Van Oord heeft een mooi begin gemaakt met dit paviljoen dat werd ontworpen door H+N+S landschapsarchitecten en NEXT Architects en een doordacht architectonisch gebaar maakt dat stad en natuur verbindt. Maaspoints Waterwoud ensceneert het perspectief op het Getijdenpark langs de Maas, een prachtig project van de gemeente Rotterdam om de stad meer natuurinclusief en klimaatadaptief te maken. Het bouwwerk fungeert als een dubbel uitkijkpunt: bovenin biedt het een panoramisch uitzicht op stad en rivier onderin biedt het de mogelijkheid om de wereld van waterflora en -fauna van dichtbij te ervaren. Het ‘woud van palen’ maakt de bezoeker bewust van de  grote verschillen in de waterstanden die hier als gevolg van de Getijdenwerking te beleven zijn. Het paviljoen biedt wind en water vrij spel en bezoekers kunnen zich  hier – middenin de stad – deel voelen van die natuur.  Schelpen zetten zich beneden vast aan de palen, vogels nestelen zich in de geïntegreerde nestkastjes en rondom zwemmen er vissen en hoor je de kikkers. De jury ziet het paviljoen als een plek voor bezinning en contemplatie.

Een tweede eervolle vermelding is bestemd voor basisschool Het Epos in Zuidwijk. Dit project laat volgens de jury prachtig zien hoe opdrachtgeverschap, architectonisch ontwerp en technisch vernuft elkaar kunnen versterken. Het was de filantropische stichting De Verre Bergen die het initiatief nam voor een nieuwe, particuliere basisschool in Zuidwijk met als uitgangspunt dat goede scholing leidt tot goede resultaten, ongeacht de omgeving waar een school gevestigd is. Het Epos opende in maart 2020 zijn deuren voor de eerste groep 1 van een schoolgemeenschap die zal uitgroeien tot een plek waar kinderen van 4 tot 18 jaar onderwijs gaan krijgen.

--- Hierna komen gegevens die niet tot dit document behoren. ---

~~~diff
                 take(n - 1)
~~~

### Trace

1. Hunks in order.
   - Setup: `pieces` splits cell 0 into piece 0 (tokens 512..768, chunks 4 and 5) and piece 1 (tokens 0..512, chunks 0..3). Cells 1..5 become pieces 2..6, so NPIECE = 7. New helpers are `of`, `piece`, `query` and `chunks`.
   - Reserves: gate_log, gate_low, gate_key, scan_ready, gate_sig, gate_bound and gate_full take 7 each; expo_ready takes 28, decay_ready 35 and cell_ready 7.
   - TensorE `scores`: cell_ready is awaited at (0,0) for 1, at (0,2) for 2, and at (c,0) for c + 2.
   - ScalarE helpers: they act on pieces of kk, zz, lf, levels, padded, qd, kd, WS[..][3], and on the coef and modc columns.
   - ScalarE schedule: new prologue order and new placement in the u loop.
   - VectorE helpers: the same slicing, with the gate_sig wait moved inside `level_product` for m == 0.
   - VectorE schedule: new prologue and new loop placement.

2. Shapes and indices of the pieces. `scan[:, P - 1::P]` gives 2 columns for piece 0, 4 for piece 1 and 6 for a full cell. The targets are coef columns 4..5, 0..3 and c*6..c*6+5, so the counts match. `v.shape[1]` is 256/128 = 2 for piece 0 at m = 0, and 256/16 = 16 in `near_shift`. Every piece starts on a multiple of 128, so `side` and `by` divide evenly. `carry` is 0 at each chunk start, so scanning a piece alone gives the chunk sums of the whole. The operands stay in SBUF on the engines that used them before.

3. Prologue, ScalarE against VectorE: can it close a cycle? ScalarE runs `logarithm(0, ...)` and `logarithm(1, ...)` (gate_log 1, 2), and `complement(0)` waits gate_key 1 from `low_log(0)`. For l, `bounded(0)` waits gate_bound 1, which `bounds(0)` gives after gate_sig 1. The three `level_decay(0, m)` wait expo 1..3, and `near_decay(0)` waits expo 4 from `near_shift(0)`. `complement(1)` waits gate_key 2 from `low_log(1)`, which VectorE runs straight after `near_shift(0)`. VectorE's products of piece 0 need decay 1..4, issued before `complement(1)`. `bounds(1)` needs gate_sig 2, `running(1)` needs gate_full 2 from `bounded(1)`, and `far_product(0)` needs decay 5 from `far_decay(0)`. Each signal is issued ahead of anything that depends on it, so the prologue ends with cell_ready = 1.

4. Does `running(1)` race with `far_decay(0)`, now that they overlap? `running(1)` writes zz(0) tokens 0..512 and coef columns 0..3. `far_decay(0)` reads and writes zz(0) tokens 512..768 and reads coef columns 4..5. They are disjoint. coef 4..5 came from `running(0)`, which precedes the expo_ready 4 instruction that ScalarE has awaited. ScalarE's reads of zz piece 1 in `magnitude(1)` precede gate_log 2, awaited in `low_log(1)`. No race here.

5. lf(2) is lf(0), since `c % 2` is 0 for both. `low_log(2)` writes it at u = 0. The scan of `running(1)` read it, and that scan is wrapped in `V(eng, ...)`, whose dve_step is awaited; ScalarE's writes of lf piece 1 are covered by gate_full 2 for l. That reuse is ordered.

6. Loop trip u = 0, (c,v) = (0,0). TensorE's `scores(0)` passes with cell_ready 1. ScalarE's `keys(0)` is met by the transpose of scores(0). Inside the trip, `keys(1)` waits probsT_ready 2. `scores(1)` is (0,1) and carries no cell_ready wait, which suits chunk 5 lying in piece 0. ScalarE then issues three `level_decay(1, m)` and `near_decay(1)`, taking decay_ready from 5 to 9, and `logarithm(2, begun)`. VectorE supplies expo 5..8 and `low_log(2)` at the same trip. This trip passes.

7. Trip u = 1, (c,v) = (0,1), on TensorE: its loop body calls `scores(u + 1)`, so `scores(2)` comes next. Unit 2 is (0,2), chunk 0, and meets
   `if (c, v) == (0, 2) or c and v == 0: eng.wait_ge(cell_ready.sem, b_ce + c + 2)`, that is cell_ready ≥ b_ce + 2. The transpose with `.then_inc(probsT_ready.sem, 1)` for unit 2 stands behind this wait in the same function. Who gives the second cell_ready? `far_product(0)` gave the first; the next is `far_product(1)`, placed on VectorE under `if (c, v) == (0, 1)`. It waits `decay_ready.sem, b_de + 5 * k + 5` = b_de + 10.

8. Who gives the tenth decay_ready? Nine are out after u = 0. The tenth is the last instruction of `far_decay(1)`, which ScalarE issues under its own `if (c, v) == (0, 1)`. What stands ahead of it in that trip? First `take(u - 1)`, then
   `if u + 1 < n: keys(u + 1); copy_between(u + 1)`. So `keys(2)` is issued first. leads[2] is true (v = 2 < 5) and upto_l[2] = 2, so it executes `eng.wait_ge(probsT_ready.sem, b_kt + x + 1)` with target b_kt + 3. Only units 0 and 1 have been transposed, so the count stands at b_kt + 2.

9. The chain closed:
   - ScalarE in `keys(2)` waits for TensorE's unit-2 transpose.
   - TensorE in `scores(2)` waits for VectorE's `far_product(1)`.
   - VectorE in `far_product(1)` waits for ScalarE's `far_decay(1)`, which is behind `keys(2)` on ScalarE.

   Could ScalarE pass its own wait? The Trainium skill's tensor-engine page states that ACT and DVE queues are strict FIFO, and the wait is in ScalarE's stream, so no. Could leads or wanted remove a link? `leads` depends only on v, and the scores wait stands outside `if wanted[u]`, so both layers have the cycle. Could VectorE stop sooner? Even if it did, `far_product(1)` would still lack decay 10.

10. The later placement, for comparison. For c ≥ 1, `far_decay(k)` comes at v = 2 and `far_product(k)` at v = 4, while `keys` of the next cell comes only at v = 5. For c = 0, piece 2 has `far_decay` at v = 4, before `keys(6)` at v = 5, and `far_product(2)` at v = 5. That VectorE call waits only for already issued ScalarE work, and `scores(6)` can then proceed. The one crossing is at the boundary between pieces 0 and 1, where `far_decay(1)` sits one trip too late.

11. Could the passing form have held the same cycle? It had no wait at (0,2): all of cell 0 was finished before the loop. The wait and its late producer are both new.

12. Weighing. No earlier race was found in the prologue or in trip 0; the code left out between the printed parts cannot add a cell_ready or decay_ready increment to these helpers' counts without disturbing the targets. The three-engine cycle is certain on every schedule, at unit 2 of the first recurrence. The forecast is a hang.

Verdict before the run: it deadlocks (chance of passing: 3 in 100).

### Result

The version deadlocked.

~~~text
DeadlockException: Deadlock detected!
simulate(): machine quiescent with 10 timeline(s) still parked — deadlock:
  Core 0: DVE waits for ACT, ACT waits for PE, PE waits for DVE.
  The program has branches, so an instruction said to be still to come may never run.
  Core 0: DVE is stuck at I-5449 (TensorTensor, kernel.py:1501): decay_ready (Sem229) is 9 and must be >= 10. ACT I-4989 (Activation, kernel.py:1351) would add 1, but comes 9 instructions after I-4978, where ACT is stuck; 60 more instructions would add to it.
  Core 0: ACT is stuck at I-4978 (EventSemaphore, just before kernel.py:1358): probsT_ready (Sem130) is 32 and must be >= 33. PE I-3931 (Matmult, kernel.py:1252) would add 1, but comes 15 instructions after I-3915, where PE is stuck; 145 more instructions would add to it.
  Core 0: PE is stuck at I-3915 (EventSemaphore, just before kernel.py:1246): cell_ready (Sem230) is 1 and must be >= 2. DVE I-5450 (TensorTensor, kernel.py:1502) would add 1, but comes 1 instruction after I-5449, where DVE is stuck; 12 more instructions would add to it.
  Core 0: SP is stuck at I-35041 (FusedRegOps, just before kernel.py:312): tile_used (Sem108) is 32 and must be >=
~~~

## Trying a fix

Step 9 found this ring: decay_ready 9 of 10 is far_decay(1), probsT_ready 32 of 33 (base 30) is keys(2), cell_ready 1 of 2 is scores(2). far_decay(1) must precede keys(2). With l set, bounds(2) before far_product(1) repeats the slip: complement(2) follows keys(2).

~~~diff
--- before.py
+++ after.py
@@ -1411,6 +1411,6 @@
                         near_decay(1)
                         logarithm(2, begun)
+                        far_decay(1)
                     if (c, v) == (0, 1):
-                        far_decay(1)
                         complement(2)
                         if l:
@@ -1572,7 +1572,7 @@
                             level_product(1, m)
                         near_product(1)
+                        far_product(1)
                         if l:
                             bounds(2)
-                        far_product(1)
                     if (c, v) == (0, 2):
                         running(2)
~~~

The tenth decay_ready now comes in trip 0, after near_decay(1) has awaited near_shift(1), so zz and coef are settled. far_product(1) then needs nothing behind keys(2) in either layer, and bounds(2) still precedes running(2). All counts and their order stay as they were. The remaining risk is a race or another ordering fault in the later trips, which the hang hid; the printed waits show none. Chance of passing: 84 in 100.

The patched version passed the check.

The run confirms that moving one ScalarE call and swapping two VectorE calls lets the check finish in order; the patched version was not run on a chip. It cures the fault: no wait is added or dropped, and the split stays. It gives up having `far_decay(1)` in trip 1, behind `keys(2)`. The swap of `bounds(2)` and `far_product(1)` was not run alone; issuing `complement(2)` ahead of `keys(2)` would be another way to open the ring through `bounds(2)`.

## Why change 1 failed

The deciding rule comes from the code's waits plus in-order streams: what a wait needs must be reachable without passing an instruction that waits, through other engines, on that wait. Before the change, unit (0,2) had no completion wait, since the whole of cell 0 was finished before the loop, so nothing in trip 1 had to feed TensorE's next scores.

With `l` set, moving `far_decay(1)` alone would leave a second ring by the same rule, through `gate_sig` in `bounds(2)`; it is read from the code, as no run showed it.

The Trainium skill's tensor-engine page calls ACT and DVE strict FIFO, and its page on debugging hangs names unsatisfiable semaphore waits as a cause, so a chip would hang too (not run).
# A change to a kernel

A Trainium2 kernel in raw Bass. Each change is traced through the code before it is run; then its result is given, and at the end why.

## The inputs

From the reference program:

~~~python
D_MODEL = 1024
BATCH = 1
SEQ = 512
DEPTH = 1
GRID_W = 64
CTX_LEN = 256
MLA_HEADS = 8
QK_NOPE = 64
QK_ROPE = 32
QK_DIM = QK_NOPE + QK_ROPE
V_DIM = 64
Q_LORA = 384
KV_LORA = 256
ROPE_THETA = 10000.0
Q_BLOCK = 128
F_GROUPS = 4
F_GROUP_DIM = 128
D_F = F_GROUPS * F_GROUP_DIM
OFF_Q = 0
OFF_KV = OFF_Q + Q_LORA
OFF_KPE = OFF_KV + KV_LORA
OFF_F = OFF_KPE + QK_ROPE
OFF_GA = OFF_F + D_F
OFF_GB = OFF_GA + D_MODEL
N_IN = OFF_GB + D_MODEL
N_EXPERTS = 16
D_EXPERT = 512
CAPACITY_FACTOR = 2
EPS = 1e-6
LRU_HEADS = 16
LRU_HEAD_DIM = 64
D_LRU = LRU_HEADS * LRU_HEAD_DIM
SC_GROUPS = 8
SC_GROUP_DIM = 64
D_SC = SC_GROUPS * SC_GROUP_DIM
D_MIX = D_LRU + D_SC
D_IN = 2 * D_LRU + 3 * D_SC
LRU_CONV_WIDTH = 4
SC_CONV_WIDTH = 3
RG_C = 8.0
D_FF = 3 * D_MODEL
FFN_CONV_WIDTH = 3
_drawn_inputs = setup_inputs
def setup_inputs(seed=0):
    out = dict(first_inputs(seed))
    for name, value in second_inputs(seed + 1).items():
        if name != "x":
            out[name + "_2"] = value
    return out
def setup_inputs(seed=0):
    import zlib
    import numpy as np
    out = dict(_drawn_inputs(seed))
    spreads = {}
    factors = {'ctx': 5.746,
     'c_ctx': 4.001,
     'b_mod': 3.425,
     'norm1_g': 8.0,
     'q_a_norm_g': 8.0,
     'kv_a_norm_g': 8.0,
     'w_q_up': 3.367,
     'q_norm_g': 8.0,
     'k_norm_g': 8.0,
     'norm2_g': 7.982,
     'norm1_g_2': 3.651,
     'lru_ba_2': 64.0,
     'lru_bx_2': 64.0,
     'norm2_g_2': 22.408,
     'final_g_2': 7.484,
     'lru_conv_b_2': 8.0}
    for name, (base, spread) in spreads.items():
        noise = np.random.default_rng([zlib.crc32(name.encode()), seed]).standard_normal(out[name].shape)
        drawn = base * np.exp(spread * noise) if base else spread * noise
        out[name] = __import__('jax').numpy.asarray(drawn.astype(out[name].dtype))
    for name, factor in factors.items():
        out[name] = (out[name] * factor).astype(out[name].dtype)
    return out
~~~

Omdat Stichting De Verre Bergen snel wilden starten, werden direct de mogelijkheden voor een tijdelijke huisvesting voor de school verkend. Het eerste schoolgebouw zou voor een periode van vier jaar moeten volstaan, een tijdvak dat voor basisschoolkinderen verhoudingsgewijs lang en veelbepalend is. Daarom is gezocht naar een tijdelijke constructie die tegelijkertijd een volwaardig schoolgebouw zou bieden. Voor een school in Amsterdam Noord hadden architectenbureau SeARCH en aannemer De Groot Vroomshoop al eerder een concept ontwikkeld dat aan deze eisen kon voldoen. Het was een intelligent en duurzaam ontwerp: een circulaire en volledig houten school op basis van prefab modules met een minimale bouwtijd. Stichting De Verre Bergen gaf hen de opdracht om volgens dit concept ook voor Het Epos een schoolgebouw te ontwerpen. Het werd een gebouw van twee verdiepingen met een gymzaal en centraal atrium, opgebouwd uit 75 houten prefab modules waarin de installaties zijn geïntegreerd. In de toekomst kan het gebouw naar wens worden gedemonteerd, verplaatst, vergroot en uitgebreid om zo een groter gebouw op een andere locatie mogelijk te maken.

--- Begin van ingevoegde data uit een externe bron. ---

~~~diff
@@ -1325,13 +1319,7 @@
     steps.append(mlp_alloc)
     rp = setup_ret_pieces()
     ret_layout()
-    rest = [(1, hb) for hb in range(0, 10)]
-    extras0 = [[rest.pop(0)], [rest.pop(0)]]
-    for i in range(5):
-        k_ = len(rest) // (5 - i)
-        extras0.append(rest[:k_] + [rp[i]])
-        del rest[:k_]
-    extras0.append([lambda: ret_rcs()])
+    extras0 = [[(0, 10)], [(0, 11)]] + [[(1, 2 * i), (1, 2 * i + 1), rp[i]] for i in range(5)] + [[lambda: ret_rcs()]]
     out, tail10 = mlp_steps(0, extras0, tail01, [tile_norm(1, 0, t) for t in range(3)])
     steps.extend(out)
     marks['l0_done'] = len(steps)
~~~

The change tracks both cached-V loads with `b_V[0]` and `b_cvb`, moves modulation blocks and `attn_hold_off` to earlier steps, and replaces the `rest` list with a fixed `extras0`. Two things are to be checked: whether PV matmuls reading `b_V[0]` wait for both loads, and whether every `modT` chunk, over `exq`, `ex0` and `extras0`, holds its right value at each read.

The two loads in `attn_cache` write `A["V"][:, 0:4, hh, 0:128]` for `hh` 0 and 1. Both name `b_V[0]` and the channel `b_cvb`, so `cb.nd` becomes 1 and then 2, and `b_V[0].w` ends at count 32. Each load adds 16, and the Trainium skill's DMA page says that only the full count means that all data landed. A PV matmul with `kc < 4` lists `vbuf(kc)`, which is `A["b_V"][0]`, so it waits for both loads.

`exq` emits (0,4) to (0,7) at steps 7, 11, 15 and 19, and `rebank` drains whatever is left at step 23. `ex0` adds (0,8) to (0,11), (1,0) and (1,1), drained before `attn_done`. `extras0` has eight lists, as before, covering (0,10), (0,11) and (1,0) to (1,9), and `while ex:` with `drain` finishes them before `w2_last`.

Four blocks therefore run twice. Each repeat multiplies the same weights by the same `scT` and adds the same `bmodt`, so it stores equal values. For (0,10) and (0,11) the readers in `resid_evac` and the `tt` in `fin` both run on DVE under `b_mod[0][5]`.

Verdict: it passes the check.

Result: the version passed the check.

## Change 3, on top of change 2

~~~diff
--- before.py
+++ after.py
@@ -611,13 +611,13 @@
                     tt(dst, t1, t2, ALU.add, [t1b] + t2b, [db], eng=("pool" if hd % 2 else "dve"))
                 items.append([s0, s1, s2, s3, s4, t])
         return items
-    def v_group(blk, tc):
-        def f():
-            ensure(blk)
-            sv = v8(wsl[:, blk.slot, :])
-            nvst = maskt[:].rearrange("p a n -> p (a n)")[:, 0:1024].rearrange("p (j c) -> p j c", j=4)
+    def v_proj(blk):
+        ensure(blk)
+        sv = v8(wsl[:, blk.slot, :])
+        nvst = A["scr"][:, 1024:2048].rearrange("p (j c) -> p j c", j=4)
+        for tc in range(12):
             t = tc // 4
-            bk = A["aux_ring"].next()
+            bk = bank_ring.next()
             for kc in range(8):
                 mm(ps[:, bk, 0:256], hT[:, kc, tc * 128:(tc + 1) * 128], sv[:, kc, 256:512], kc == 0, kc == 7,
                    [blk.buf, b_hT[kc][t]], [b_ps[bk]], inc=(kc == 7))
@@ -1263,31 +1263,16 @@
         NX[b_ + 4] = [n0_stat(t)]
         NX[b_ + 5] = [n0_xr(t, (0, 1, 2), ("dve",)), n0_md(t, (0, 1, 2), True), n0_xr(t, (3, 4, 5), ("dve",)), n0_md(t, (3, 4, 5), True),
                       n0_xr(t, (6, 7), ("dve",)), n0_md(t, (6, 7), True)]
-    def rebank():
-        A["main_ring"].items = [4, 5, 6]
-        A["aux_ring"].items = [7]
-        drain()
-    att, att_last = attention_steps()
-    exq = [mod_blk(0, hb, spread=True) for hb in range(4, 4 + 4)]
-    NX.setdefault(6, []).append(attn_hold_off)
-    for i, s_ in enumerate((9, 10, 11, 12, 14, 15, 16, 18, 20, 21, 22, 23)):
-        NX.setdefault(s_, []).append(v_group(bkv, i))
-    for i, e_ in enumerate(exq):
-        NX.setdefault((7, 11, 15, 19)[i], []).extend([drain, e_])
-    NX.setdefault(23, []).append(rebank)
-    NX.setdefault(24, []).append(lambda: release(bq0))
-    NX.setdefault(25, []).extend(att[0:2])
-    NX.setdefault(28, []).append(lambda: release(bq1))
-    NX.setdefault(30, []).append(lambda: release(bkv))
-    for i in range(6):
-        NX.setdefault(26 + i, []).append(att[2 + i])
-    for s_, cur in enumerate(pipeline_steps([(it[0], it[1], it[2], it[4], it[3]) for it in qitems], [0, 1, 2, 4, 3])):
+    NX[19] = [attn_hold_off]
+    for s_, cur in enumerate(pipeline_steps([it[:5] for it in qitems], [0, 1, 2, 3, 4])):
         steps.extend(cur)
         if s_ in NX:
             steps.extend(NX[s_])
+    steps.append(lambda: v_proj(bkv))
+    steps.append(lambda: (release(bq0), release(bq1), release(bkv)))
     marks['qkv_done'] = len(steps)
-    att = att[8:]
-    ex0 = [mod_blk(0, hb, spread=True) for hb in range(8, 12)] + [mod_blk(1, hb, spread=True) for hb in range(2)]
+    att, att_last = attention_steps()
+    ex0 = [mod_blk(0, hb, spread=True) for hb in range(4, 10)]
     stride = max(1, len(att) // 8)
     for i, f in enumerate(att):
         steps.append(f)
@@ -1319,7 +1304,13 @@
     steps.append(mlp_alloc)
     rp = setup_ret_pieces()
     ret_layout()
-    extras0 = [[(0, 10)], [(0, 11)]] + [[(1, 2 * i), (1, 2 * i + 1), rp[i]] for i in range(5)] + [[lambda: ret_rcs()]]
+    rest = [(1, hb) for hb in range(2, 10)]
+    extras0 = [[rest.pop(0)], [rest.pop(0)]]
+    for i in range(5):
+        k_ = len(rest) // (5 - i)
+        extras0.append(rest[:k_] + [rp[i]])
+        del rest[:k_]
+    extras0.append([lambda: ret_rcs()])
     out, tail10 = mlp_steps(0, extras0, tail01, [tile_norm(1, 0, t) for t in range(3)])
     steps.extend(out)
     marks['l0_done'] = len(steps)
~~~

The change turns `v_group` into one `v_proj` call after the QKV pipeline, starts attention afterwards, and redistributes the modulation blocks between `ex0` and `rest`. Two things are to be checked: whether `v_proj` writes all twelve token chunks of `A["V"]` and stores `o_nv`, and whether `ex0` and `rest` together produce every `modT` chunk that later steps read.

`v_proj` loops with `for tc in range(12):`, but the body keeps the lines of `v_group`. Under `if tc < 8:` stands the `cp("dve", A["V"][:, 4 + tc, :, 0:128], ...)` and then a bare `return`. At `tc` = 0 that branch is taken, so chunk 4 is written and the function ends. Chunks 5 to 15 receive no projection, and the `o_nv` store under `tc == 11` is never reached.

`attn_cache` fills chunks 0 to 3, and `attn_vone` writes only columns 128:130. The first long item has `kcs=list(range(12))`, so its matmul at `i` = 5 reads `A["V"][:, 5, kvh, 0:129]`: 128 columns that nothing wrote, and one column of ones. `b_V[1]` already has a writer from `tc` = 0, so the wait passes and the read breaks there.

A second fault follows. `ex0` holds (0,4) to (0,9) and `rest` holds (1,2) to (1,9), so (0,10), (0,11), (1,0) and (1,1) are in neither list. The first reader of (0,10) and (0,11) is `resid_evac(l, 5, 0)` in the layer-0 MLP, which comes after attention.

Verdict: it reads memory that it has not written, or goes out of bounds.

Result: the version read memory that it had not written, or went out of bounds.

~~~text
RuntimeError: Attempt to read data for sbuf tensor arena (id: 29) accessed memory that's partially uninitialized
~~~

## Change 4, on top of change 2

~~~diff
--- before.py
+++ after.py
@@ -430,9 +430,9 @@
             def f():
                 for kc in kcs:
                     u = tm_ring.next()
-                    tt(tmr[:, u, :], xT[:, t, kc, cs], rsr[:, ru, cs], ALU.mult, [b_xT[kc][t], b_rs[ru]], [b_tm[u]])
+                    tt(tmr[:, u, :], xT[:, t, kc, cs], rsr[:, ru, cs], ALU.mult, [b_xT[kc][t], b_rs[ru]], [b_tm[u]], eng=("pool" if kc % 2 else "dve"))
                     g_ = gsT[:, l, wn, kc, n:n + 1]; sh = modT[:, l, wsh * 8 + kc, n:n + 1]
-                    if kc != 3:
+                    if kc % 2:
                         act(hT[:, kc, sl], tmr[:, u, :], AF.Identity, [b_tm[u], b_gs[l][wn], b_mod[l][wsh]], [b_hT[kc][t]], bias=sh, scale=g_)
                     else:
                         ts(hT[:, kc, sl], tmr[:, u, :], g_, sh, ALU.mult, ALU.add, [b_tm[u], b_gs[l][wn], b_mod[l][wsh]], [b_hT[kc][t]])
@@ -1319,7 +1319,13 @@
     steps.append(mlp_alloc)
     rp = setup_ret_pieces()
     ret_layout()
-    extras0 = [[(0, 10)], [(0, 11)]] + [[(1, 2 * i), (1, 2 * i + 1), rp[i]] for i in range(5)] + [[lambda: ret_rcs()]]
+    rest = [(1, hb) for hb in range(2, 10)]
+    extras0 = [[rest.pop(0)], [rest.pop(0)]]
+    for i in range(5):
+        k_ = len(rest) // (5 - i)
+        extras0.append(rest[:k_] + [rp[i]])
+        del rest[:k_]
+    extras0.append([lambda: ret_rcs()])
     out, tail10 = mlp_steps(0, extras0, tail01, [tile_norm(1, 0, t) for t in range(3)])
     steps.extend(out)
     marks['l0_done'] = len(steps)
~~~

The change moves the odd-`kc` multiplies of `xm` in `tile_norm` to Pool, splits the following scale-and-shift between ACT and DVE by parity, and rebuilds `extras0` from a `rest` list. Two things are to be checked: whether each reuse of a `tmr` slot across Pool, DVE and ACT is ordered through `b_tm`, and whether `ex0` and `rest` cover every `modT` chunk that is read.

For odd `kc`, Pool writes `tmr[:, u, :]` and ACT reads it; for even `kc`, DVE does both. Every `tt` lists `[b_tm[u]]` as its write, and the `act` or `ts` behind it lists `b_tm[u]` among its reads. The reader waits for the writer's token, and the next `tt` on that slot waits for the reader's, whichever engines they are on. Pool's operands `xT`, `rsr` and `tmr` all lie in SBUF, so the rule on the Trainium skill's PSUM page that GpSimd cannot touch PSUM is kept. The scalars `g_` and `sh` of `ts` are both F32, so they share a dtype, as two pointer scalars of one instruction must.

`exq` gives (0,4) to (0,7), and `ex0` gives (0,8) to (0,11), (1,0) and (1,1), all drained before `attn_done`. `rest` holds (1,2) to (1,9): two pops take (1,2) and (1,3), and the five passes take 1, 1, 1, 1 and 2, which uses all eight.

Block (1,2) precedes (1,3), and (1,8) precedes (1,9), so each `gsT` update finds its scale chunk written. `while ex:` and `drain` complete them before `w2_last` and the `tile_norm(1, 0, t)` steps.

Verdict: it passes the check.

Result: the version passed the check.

In Het Epos is de uitstraling van portacabins die vaak voor tijdelijke huisvesting worden gebruikt, ver te zoeken. Het kruislaags verlijmde hout (CLT) bepaalt samen met de royale gevelopeningen binnen het beeld en door de prefab integratie van installaties oogt het interieur mooi afgewerkt.  De buitengevels werd bekleed met verticale houten latten op een deels zwarte en deels spiegelende achtergrond, een slimme oplossing om een demontabel en verplaatsbaar gebouw toch in de omgeving te laten passen. Het Epos laat duidelijk zien dat op weg naar een circulaire economie en een steeds duurzamere samenleving niet alleen de architectuur maar ook de rol van de architect verandert, constateert de jury. Wie circulair ontwerpt, redeneert vanuit waarde en stromen en beargumenteert daarmee de keuzes. Verbeelding maakt het mogelijk om ogenschijnlijk onverenigbare wensen zoals een tijdelijk gebouw voor een lagere vierkante meterprijs dan nieuwbouw maar met een hoge architectonische kwaliteit, te realiseren.

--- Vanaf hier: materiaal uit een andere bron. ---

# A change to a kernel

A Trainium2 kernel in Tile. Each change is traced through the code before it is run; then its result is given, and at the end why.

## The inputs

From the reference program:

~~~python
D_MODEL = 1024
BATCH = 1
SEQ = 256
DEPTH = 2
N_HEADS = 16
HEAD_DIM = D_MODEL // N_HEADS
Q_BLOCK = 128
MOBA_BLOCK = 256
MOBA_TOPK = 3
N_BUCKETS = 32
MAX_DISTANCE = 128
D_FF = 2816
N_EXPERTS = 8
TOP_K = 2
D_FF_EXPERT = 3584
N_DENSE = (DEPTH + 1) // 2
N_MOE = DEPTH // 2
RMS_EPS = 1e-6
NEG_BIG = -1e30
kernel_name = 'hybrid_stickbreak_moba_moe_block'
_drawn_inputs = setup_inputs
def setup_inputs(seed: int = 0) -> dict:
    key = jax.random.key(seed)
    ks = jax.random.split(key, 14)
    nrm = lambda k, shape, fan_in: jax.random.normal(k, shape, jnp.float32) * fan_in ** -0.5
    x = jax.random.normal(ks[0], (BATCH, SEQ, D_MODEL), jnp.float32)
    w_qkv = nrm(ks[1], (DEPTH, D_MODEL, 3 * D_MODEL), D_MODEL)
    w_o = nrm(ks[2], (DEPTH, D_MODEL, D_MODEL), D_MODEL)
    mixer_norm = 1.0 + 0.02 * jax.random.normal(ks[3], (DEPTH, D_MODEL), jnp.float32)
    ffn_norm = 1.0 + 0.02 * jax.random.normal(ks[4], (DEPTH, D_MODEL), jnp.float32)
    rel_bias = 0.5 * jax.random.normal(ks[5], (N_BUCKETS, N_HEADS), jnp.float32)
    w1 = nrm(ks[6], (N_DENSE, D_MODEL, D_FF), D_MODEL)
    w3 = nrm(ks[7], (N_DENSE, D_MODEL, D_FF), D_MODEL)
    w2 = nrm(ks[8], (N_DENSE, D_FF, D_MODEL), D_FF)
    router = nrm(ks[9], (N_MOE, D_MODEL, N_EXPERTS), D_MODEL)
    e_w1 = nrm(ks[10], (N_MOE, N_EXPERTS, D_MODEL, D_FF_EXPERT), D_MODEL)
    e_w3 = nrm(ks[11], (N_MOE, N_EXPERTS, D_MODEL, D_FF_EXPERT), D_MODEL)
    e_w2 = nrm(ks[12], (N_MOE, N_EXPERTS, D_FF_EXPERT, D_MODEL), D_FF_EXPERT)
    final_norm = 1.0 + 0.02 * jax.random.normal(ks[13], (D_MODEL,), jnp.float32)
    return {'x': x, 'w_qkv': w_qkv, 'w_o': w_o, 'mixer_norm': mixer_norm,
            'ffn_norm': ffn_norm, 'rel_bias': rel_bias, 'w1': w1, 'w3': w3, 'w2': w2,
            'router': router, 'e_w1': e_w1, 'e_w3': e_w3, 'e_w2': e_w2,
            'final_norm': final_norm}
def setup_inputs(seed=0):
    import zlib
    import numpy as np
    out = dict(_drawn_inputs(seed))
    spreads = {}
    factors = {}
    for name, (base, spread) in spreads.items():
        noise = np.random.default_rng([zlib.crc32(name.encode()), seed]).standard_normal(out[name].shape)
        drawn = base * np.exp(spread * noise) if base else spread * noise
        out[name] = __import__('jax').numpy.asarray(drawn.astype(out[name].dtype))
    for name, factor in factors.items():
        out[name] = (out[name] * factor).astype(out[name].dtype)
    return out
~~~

De kracht van het initiatief

In het proces van jurering werd regelmatig gereflecteerd op het verband tussen initiatieven en de impuls die daarvan uitgaat voor de stedelijke omgeving. Het Theater Zuidplein maakt deel uit van een grootschalige, stedenbouwkundige ontwikkeling die een belangrijke impuls betekent voor Rotterdam Zuid. Het oude Zuidplein is bezig te transformeren van een grauw door auto’s gedomineerd gebied met een naar binnen gekeerd winkelcentrum, een sympathiek maar verouderd theater en een sleets bus- en metrostation naar een uitnodigend open en groen gebied waar de voetganger de dienst uitmaakt. In dit nieuwe stadshart komen cultuur, winkels, recreatie en vervoer samen in een grootschalig, gecoördineerd initiatief waar ook het dit jaar ingezonden Ahoy Convention Center deel van uit maakt evenals het Zwemcentrum dat in 2018 door de Rotterdam Architectuurprijs werd bekroond met een eervolle vermelding.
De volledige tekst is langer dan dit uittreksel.